4. Mission cinquième

Encore un peu de fouille sur le réseau et Serpoga finit par trouver l’adresse des frères Smiakov. C’était à Paris, dans Paris, rue Mouffetard dans le 5ème arrondissement. La dernière fois qu’il était allé à Paris, c’était pour faire visiter la capitale à sa mère, un sanctuaire réservé aux touristes et aux riches propriétaires. On n’habitait pratiquement plus à Paris, et on ne travaillait à Paris que pour servir les grands de ce monde. Un monde de luxe, de palaces, de grandes boutiques et de somptueuses demeures, que Serpoga ne connaîtrait jamais plus qu’un touriste. Si, il restait une dernière possibilité de faire fortune à cette époque : gagner au loto mondial. Cette blague internationale prétendait couvrir d’argent un idiot qui avait coché les bonnes cases et qui foutrait sa vie en l’air avec ses milliards. On n’avait d’ailleurs aucune preuve que l’argent mis en jeu était gagné.
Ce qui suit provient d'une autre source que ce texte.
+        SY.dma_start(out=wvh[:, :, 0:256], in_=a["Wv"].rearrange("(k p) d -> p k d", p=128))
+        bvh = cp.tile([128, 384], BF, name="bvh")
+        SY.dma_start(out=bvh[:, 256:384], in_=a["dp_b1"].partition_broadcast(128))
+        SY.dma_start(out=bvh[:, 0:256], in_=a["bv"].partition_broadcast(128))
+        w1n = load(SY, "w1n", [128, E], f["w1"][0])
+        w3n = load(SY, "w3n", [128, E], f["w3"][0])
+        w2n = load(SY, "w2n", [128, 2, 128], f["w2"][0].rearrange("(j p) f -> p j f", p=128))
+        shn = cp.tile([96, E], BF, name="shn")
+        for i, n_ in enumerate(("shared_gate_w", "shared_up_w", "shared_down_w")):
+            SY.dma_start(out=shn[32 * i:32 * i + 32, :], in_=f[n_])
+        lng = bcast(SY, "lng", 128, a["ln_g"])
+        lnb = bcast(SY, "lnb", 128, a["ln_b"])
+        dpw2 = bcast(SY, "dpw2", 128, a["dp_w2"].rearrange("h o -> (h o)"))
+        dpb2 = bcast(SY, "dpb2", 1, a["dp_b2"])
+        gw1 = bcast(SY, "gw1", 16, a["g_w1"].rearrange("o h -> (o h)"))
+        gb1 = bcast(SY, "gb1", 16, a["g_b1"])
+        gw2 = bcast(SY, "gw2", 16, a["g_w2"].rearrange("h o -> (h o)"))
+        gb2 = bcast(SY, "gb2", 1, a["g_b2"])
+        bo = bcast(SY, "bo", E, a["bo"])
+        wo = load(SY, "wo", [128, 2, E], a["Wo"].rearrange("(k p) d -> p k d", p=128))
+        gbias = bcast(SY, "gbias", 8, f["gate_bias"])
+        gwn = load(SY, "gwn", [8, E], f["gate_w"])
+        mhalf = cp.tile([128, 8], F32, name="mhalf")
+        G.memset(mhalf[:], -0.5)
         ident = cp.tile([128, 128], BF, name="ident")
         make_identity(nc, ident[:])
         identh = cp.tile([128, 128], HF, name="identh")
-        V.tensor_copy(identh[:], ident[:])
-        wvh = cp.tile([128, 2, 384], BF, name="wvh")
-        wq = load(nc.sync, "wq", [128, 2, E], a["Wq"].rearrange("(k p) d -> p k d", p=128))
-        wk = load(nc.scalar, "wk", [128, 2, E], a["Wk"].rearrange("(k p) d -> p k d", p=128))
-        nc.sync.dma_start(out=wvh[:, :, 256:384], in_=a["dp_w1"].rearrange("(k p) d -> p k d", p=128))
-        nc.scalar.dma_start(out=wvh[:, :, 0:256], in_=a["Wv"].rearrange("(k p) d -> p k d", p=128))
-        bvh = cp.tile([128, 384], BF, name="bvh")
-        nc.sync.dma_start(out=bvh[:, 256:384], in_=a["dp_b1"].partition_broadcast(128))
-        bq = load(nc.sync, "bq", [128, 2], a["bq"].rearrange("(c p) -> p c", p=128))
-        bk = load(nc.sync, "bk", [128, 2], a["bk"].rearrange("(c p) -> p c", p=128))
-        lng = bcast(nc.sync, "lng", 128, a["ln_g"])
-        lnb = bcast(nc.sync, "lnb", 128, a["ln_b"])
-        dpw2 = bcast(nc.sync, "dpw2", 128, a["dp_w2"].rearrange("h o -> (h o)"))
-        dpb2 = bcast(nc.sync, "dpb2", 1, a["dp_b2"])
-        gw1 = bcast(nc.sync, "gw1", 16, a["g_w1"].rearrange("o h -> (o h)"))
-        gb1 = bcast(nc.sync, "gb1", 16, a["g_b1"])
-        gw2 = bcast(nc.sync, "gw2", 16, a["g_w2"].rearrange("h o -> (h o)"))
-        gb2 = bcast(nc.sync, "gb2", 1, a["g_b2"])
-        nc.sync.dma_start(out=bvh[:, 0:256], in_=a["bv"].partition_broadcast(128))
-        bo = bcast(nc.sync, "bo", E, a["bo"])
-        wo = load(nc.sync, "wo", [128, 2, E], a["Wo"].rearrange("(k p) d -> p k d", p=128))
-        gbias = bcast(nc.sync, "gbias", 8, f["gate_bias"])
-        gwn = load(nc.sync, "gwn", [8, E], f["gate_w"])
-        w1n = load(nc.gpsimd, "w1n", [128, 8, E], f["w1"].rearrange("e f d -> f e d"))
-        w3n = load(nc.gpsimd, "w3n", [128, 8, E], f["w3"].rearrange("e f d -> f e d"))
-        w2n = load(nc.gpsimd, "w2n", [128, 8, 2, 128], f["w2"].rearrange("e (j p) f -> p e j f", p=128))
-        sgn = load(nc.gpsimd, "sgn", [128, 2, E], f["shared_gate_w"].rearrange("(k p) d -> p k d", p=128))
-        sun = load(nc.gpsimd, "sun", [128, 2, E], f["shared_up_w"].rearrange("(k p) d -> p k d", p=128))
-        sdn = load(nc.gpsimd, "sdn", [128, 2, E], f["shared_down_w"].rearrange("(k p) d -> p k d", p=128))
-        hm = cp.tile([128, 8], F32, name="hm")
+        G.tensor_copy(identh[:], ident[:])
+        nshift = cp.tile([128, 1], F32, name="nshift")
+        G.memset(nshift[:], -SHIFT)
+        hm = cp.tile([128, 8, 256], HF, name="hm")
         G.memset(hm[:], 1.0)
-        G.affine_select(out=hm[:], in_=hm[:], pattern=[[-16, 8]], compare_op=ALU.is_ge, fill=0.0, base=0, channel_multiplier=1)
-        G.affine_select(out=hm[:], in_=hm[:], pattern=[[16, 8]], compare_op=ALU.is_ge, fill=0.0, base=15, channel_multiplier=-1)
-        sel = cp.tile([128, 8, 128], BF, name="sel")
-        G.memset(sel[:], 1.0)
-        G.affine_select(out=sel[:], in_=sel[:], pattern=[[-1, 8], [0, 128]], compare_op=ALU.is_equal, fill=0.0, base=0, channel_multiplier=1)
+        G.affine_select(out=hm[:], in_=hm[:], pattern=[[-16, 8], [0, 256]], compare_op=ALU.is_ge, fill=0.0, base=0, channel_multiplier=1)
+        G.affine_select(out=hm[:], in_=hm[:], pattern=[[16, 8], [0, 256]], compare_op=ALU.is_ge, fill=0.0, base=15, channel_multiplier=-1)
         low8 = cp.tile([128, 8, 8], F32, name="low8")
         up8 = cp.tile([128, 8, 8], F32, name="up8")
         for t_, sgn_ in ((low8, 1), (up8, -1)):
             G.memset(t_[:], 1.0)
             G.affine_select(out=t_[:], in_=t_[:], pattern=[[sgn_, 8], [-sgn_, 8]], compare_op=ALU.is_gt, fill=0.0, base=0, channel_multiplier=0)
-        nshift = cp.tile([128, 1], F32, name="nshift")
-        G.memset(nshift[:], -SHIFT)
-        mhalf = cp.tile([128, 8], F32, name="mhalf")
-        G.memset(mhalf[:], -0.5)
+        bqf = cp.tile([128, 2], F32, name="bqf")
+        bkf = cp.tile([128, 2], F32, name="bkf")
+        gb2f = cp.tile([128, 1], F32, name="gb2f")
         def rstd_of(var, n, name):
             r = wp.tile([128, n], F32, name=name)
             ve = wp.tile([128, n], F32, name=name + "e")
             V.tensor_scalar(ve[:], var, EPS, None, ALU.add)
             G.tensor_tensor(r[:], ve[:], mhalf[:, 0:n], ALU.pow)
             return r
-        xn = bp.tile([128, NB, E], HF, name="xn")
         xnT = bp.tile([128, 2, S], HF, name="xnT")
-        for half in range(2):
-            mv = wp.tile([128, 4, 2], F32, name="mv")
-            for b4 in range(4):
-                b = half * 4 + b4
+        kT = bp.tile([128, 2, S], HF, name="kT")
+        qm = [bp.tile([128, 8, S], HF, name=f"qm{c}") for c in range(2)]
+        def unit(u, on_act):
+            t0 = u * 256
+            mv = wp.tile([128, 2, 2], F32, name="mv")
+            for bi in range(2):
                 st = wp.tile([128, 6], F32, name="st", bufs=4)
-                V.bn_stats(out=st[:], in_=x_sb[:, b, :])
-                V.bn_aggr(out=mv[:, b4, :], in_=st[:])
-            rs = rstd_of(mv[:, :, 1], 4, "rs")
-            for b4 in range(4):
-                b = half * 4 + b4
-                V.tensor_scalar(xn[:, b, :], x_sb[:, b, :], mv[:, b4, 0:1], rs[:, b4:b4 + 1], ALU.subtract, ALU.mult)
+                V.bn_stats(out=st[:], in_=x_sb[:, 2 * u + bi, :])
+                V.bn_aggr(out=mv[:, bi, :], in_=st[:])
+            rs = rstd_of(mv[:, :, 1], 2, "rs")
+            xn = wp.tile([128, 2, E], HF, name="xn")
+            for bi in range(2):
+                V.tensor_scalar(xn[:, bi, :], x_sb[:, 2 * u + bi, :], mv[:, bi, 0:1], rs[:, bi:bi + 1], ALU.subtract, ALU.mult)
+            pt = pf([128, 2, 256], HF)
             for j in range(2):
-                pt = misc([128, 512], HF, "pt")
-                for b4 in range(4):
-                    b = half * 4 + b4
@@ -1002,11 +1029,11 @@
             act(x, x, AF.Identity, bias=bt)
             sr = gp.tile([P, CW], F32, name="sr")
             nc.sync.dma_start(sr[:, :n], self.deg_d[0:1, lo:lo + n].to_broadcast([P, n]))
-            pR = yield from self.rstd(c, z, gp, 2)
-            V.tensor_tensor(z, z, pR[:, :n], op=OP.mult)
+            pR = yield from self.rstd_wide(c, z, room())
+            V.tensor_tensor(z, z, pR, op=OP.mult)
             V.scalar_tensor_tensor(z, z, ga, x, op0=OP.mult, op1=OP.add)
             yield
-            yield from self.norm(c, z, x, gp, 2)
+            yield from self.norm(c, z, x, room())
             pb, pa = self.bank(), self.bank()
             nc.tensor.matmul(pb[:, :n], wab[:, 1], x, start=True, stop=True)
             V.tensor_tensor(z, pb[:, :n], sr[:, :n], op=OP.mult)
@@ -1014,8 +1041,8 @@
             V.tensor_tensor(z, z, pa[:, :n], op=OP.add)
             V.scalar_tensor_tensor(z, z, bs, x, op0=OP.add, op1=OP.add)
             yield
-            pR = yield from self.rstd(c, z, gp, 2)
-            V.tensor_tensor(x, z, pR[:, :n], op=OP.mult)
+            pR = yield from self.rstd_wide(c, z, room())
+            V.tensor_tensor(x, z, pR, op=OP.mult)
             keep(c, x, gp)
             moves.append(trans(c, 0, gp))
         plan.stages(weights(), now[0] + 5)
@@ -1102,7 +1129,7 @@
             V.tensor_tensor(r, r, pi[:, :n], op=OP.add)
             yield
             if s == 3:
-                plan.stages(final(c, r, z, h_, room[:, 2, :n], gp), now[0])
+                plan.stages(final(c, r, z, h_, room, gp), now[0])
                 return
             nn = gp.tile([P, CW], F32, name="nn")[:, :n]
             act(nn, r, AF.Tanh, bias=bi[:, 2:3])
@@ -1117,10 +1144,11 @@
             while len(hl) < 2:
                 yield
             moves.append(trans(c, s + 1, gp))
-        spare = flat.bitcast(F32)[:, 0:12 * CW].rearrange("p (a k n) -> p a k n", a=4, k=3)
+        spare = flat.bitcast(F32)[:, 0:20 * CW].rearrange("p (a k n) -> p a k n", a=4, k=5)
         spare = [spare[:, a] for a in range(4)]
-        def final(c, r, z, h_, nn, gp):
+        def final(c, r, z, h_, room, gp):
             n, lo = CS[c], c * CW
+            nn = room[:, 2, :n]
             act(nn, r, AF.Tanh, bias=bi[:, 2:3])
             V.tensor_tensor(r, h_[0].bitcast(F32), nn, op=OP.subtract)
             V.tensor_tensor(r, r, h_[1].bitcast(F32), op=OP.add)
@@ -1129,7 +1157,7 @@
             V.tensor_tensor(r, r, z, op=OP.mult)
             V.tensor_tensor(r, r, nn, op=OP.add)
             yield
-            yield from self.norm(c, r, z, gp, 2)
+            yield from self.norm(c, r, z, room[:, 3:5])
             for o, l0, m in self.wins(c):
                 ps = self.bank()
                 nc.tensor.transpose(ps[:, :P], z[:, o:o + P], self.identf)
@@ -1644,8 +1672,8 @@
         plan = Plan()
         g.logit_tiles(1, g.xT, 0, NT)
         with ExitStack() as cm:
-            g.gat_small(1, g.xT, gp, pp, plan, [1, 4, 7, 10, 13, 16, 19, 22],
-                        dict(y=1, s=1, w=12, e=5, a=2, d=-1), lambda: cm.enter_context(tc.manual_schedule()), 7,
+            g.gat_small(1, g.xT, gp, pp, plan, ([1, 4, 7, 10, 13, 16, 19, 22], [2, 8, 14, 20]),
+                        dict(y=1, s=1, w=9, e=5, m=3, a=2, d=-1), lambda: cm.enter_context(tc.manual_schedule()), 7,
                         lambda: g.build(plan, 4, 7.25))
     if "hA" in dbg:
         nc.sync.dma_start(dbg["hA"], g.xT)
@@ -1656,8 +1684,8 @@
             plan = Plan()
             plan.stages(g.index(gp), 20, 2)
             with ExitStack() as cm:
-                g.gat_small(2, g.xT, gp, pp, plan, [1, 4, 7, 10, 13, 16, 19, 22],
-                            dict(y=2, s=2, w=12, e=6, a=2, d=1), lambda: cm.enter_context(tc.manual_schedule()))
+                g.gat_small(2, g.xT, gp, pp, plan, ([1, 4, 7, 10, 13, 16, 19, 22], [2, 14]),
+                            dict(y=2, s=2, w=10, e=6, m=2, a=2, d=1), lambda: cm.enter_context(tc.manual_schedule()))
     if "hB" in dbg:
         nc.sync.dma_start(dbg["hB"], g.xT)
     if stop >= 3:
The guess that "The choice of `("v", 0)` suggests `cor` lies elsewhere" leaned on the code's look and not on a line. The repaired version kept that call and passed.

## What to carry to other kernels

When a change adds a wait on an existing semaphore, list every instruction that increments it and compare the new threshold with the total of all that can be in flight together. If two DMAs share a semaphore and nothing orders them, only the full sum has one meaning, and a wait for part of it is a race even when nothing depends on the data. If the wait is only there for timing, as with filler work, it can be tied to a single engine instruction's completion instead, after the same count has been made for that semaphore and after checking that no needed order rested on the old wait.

Serpoga fit une pause, son regard se perdit dans le vide. Ces types voyageaient-ils vraiment dans le temps ? L’explication – quitte à en trouver une – pouvait aussi être l’immortalité de ces deux énergumènes. Quoique voyager dans le temps était une forme d’immortalité. Quelles pouvaient être les joies d’un voyage dans le temps ? Gagner au loto ! Mais ce n’était visiblement pas ce qu’ils avaient choisi. D’ailleurs s’il pouvait le faire, il ne tricherait pas au loto. Ou alors juste histoire de se faire un peu d’argent, il doit de toute façon y avoir des centaines de façon de se faire plaisir à maîtriser le temps. Devant l’écran de son ordinateur, les yeux de Serpoga brillaient. Lui ne ferait qu’un voyage. Vers le XXème siècle, mais quelle date exactement ? Dans les années 1960, histoire de voir passer toutes les belles années qui s’en suivraient. Car autant vivre une vie normale, pensait-il. C’était décidé, ce soir il se rendrait rue Mouffetard, il y avait des métros toute la nuit, il n’avait qu’à avoir une bonne excuse en cas de contrôle de police. Ma mère est souffrante, messieurs, je me rends à son chevet, à l’hôpital international de Paris, situé justement dans le 5ème arrondissement. Je ne peux pas attendre.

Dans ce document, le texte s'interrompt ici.